Another video changes into a commercial and then a loud clap of thunder quiets us.
“It’s really raining hard,” he says.
“Yes, it’s raining hard,” I say.
“Are you seeing anyone there?” he asks. “I mean, at school.”
“Some Sophomore from the South who rides a motorcycle. I can’t explain it,” I say and then realize that it’s a pretty accurate description of Sean and it makes him look a lot less glamorous than he once seemed. Because, what else is there to say about him? There’s a minute here where I cannot remember his name, can’t even picture features, a face, any sort of shape. “What about you?” I choke, dreading the answer.
“What about me?” he asks. What a finely honed sense of humor.
“Have you ‘met’ anyone?” I rephrase the question.
“‘Met’ anyone?” he asks coyly.
“Who are you fucking? Is that better? I mean, I don’t really want to know. I’m just making conversation.”
“Oh God,” he sighs. “Some guy from Brown. He studies Semiotics. I think it’s the study of laundry or something. Anyway, he’s on the crew team. I see him weekends, you know.”
“Who else?” I ask. “How about at school?”
“Oh this guy from California, from Encino, named Jaime. Transfer from U.C.L.A. Blond, Jewish. He’s on the crew team also.”
“That is such a lie,” I have to blurt out.
“What?” He gets embarrassed, looks shocked. “What do you mean?”
“You always say you’re seeing someone on the ‘crew’ team. And you never are. What is a ‘crew’ team?” I ask and I notice that we have been whispering the entire conversation. “There’s not a crew team at Sarah Lawrence, you nitwit. You think you’re going to get away with lying to me?”
“Oh shut up, you’re completely crazy,” he says, disgusted with me, waving me away.
We watch some more TV and listen to the music coming from the cassette player at the same time and finish off the J.D. After we’ve smoked all the cigarettes in the room, he finally asks, “How is yours going?”
I say, “It’s not.”
He leans over and looks out the window. Richard has a really nice body.
I pick up the bottle and cough as I swallow the last drops.
Richard says, “You know it’s bad when you can see the rain at night.”
We’re quiet for a minute and he looks at me and I start to laugh at him.
“What’s so funny?” he asks, smiling.
“‘You know it’s bad when you can see the rain at night?’ What is that? A fucking Bonnie Tyler song?”

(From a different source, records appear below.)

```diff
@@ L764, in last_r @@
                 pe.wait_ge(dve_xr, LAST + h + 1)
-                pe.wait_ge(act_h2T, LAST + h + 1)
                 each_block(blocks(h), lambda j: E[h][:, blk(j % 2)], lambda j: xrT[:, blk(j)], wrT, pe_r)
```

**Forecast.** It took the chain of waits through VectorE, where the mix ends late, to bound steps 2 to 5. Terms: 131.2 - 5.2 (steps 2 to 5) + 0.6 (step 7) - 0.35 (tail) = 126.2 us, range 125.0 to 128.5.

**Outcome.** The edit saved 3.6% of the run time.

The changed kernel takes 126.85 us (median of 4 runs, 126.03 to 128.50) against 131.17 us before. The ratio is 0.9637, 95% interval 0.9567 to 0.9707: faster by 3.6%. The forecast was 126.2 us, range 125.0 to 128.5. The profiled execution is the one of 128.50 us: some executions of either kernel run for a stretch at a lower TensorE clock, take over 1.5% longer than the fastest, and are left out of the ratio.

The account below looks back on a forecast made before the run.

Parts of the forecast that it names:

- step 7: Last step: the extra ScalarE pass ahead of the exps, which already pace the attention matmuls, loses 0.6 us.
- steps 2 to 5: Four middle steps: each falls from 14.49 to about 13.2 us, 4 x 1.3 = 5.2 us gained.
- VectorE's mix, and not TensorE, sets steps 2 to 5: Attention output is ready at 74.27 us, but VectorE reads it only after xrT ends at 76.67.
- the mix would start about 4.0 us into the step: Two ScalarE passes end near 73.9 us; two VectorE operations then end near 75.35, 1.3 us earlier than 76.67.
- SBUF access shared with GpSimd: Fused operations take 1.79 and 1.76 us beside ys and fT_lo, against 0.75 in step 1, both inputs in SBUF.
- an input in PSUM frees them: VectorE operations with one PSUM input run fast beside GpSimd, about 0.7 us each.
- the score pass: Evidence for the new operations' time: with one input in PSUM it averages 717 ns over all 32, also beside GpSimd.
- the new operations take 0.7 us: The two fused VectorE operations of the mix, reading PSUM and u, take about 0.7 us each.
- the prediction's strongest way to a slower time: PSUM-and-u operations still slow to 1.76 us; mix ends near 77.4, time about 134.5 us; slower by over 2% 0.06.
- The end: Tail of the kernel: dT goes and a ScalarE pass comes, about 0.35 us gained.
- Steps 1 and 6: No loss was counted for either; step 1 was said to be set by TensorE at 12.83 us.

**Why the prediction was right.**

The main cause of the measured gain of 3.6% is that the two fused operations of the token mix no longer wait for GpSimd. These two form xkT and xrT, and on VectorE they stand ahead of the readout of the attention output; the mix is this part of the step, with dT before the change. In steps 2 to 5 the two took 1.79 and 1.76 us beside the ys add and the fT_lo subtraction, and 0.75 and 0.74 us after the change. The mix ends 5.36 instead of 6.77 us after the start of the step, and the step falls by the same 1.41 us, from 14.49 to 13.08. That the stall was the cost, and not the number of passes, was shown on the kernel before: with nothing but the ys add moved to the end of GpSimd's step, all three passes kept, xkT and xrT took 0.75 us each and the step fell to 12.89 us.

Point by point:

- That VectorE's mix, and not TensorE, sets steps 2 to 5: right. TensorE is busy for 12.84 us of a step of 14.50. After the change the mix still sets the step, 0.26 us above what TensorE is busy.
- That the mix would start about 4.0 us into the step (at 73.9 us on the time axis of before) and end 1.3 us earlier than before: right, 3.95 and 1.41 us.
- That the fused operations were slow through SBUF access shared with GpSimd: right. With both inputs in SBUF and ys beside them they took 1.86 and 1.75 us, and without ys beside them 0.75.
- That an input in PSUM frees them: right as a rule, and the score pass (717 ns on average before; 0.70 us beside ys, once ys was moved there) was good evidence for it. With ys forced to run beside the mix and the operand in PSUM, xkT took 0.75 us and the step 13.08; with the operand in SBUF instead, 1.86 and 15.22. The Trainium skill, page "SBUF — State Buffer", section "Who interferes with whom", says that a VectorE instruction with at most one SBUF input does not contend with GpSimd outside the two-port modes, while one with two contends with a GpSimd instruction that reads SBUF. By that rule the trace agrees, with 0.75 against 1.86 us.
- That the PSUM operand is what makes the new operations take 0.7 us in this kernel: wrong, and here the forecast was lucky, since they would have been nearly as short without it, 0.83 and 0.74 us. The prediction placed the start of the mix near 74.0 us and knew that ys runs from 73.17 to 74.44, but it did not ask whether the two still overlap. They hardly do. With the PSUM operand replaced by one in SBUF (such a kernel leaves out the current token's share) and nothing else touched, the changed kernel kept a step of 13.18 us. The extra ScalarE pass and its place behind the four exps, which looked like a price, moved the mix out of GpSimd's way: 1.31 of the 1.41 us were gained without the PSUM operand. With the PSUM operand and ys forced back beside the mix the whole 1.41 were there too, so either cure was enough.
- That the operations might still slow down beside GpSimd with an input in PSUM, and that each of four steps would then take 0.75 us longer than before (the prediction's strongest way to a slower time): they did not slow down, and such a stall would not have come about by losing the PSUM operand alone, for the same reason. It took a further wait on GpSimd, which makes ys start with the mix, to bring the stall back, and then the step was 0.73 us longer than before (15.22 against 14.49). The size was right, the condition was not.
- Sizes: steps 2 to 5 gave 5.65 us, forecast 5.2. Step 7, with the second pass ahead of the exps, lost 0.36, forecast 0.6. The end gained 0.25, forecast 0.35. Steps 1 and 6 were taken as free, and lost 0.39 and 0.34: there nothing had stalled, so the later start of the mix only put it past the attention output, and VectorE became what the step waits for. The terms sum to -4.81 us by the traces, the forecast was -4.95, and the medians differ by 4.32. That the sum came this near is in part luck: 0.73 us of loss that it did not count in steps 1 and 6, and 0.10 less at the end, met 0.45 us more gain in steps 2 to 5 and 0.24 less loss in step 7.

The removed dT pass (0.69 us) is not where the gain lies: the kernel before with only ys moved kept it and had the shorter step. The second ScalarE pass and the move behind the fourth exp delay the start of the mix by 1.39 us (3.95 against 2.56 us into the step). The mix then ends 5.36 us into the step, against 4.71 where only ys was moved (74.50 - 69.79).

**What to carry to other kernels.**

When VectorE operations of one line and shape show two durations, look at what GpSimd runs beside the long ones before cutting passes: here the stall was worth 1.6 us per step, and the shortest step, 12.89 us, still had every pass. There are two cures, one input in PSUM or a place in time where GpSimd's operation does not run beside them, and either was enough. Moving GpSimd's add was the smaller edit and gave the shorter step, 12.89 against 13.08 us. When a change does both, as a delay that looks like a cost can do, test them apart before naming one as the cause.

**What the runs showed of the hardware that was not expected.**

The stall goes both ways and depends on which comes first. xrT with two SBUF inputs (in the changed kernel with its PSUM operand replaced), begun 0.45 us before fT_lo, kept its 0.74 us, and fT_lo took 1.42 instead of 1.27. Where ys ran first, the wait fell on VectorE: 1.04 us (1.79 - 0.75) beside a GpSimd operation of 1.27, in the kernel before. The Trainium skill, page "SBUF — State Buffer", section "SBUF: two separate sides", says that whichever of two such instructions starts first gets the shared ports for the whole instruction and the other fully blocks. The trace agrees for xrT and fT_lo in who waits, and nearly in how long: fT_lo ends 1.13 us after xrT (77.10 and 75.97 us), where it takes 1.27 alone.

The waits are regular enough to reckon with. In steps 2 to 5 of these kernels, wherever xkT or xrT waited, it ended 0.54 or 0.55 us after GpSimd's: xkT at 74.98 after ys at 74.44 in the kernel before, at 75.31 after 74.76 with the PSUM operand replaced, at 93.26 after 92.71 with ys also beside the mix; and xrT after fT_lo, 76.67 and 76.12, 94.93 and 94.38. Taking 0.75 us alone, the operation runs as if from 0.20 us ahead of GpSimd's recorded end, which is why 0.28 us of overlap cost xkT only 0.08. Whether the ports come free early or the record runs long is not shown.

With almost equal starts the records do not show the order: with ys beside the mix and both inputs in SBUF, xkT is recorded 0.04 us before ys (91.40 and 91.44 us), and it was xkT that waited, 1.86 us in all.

The liquor has made me feel good and he leans up close, laughing also, and I can smell the warm scotch on his breath and he kisses me too hard at first and I push him back a little and I can feel the line where stubble and lip meet and I think I hear a door open and close somewhere and I don’t care whether it’s Mrs. Jared or my mother, drunk, in lieu of divorce, asleep by Seconal, in a nightgown from Marshall Fields, and though I don’t want to, we undress each other and I go to bed with Richard. Afterwards, early in the morning, pre-dawn, without saying goodbye to anyone, I pack quietly and walk to the bus station in the rain and take the first bus back to Camden.